The Central Bank of Nigeria has issued a directive requiring fintech companies to separate their core payment operations from other business lines, giving them a six-month deadline to either spin off or divest from non-payment activities. The order, issued on June 16, 2026, represents a significant shift in the regulatory approach to Nigeria's rapidly evolving digital finance sector. Companies operating within the country must now choose between focusing exclusively on payments or restructuring to isolate those services into distinct legal entities.

This move is part of a broader regulatory agenda aimed at strengthening oversight and mitigating systemic risk within the financial system. By forcing a separation, the CBN seeks to create clearer lines of accountability and prevent potential contagion between payment services and other, often more speculative, business ventures. The directive follows a period of rapid expansion for many Nigerian fintechs, which have diversified into areas such as lending, investment, and commerce alongside their core payment processing functions.

According to the directive, companies that fail to comply by the end of the six-month period risk losing their payment processing licenses. The CBN has stated that the separation is necessary to ensure the stability and integrity of the national payment system, which has grown in importance as digital transactions become more prevalent. This action aligns with the central bank's previously stated ambition to position Nigeria as a regional payments hub within Africa.

Separately, the CBN is enforcing a data localisation policy that requires all financial institutions, including banks and fintechs, to repatriate their data processing and storage to Nigeria by 2027. Businessday NG reports that over 90 percent of Nigerian banks and fintechs currently rely on foreign cloud services and will need to transition their operations to comply. This policy also ends offshore payment processing, mandating that all transaction processing occur within Nigerian borders.

The data localisation deadline, set for 2027, presents a parallel challenge for the industry, compelling a technological migration alongside the corporate restructuring now required. Analysts suggest the combined effect of these policies will increase operational costs in the short term but may foster greater local technology development and data security in the long run. The central bank argues that keeping financial data within Nigeria enhances regulatory oversight and protects against external shocks.

These regulatory developments occur against a backdrop of similar actions by other African central banks. For instance, the Bank of Ghana recently ordered financial institutions to cease supporting foreign currency-denominated cryptocurrency wallets, citing concerns over currency stability and illicit financial flows. While the Nigerian directive focuses on corporate structure rather than specific asset classes, it reflects a continent-wide trend of regulators asserting greater control over the digital finance ecosystem.

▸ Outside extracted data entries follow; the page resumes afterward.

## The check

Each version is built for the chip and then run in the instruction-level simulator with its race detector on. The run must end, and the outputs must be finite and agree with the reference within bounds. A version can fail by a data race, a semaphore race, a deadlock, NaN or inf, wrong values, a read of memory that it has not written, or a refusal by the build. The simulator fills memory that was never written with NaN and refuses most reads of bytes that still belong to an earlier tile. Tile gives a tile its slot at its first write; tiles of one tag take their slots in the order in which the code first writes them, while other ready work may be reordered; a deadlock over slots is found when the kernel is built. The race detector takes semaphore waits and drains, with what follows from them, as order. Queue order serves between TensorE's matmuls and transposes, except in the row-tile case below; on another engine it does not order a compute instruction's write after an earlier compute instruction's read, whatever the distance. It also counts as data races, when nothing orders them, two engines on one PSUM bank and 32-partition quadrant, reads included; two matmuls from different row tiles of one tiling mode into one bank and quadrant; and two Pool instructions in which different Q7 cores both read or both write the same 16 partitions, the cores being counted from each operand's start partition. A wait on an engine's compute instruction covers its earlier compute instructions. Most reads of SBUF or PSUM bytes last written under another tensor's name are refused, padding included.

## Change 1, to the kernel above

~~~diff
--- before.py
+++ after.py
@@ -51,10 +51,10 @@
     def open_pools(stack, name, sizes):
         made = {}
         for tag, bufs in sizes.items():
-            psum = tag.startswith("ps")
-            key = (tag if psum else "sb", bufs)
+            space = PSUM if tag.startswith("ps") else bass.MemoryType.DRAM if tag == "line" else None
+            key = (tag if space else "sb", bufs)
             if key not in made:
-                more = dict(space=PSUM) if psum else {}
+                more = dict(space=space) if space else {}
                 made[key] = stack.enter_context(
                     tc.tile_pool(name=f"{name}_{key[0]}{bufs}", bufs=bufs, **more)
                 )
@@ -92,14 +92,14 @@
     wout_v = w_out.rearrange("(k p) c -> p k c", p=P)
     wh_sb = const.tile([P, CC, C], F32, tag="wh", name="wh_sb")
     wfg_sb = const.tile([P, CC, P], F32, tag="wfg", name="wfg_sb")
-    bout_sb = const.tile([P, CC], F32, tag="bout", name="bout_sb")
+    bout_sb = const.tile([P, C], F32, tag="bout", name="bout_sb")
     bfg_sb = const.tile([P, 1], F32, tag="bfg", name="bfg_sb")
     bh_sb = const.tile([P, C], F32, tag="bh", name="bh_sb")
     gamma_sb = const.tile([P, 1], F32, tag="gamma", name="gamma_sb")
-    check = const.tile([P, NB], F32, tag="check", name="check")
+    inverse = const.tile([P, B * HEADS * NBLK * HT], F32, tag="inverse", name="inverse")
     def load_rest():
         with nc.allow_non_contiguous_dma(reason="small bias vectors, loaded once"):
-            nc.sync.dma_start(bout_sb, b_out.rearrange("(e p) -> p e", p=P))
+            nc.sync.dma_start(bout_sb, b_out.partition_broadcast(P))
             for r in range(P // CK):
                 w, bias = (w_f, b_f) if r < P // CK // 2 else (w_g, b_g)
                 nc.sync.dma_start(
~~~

The CBN's vision, as outlined in other reports, extends beyond financial inclusion to positioning Nigeria as Africa's leading payments gateway. The separation of payment empires is viewed by some observers as a step towards creating specialized, robust payment infrastructure that can compete regionally. The coming months will test the adaptability of Nigeria's fintech sector as companies navigate the dual demands of corporate unbundling and data repatriation.